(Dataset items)
_ _ _

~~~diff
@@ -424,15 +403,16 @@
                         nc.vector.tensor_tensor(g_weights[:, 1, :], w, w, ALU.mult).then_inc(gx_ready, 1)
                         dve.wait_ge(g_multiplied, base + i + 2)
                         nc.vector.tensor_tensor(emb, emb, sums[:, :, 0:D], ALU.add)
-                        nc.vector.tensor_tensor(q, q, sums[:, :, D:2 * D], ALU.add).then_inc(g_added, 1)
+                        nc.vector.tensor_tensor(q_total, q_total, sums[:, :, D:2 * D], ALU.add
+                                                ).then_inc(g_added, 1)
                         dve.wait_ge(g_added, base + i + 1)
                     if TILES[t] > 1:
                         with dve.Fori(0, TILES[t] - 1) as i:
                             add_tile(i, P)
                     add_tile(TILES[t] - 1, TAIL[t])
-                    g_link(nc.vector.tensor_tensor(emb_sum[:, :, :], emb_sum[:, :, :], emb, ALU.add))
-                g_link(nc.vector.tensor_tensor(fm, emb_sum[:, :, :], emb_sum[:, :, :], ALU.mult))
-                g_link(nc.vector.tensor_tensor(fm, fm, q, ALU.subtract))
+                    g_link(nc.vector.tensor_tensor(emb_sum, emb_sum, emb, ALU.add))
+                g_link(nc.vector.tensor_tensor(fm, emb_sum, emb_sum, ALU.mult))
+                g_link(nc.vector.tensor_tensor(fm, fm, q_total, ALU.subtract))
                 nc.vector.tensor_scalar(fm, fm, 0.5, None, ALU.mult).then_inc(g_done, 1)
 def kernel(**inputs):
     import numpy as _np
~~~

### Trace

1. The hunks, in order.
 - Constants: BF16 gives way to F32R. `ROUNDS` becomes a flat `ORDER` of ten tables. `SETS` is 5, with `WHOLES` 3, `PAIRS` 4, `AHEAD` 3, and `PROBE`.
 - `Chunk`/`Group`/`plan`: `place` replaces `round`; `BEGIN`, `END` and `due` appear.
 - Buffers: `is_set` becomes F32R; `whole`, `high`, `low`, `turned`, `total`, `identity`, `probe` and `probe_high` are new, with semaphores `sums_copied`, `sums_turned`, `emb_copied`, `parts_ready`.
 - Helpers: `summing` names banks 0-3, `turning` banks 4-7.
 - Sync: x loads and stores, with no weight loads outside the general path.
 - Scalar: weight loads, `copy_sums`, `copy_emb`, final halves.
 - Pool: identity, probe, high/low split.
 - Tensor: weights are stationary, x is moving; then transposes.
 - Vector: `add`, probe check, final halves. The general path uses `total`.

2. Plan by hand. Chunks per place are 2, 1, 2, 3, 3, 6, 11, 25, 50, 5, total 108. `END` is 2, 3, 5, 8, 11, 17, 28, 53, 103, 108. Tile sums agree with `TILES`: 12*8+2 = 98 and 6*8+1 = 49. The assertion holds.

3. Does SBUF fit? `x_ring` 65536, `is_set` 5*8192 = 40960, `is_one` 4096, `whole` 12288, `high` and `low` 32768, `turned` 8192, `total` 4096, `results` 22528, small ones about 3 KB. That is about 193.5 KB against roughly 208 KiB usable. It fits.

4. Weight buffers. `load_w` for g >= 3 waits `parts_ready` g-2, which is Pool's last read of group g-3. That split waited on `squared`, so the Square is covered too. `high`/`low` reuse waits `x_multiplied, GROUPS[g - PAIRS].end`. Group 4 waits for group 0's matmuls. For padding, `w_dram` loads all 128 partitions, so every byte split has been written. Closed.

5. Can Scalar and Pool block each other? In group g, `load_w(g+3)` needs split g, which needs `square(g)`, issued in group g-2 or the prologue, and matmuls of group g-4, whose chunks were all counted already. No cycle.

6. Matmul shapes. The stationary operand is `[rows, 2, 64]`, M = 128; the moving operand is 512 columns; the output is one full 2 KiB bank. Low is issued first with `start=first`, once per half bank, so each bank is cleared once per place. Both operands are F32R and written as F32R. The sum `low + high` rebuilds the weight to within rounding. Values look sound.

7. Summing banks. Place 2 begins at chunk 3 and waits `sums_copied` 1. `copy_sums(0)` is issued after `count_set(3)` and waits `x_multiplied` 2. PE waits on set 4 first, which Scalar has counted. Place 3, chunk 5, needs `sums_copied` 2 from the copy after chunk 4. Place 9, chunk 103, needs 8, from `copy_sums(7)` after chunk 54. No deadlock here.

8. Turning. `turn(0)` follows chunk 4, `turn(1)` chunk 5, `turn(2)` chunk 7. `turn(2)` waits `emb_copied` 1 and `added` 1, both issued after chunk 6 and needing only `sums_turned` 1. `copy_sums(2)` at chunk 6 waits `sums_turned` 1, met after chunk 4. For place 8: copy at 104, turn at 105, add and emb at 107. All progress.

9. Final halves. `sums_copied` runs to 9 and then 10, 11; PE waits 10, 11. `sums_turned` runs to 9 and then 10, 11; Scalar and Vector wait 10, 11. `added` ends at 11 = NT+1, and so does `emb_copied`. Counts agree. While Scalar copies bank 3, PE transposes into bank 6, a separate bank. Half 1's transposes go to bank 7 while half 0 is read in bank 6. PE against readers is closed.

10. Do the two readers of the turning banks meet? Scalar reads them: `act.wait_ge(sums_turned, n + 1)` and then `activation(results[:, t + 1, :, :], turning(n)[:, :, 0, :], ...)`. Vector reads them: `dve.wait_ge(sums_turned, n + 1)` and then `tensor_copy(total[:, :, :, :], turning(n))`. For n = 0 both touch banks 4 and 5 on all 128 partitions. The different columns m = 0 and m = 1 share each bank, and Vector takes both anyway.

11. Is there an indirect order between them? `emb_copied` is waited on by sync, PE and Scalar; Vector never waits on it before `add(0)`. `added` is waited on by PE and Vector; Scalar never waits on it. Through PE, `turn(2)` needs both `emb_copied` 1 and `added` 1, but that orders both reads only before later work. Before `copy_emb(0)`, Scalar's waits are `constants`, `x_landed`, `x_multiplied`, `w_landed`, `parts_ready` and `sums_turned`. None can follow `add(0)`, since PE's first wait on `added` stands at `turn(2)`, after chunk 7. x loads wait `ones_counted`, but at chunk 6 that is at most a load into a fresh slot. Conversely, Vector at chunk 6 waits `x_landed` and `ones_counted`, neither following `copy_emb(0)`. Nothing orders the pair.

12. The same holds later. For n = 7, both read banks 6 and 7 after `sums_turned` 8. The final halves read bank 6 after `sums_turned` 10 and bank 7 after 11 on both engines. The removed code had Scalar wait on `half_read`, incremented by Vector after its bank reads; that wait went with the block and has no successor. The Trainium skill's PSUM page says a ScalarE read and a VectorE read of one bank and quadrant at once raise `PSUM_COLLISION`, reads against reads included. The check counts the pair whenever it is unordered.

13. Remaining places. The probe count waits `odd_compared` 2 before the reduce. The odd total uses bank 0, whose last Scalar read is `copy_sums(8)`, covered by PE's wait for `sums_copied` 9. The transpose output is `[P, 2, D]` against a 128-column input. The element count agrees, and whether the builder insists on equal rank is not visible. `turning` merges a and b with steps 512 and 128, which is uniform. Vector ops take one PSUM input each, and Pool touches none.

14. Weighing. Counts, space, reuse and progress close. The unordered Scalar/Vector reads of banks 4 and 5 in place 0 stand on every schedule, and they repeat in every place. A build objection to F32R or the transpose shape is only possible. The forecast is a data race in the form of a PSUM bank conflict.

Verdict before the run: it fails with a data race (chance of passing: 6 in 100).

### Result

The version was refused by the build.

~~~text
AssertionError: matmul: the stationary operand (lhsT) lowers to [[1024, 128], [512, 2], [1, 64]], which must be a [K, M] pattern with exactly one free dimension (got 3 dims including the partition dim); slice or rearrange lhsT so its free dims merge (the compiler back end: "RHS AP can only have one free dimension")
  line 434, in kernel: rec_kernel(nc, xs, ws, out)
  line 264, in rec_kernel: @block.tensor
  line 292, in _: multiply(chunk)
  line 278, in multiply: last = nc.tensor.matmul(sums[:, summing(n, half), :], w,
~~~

_ _ _

• Assignment: The response must hold only the lines above from the line with "- Sync: x loads" through the line with "5. Can Scalar", each copied exactly, both ends kept.

• Written response:
 - Sync: x loads and stores, with no weight loads outside the general path.
 - Scalar: weight loads, `copy_sums`, `copy_emb`, final halves.
 - Pool: identity, probe, high/low split.
 - Tensor: weights are stationary, x is moving; then transposes.
 - Vector: `add`, probe check, final halves. The general path uses `total`.

2. Plan by hand. Chunks per place are 2, 1, 2, 3, 3, 6, 11, 25, 50, 5, total 108. `END` is 2, 3, 5, 8, 11, 17, 28, 53, 103, 108. Tile sums agree with `TILES`: 12*8+2 = 98 and 6*8+1 = 49. The assertion holds.

3. Does SBUF fit? `x_ring` 65536, `is_set` 5*8192 = 40960, `is_one` 4096, `whole` 12288, `high` and `low` 32768, `turned` 8192, `total` 4096, `results` 22528, small ones about 3 KB. That is about 193.5 KB against roughly 208 KiB usable. It fits.

4. Weight buffers. `load_w` for g >= 3 waits `parts_ready` g-2, which is Pool's last read of group g-3. That split waited on `squared`, so the Square is covered too. `high`/`low` reuse waits `x_multiplied, GROUPS[g - PAIRS].end`. Group 4 waits for group 0's matmuls. For padding, `w_dram` loads all 128 partitions, so every byte split has been written. Closed.

5. Can Scalar and Pool block each other? In group g, `load_w(g+3)` needs split g, which needs `square(g)`, issued in group g-2 or the prologue, and matmuls of group g-4, whose chunks were all counted already. No cycle.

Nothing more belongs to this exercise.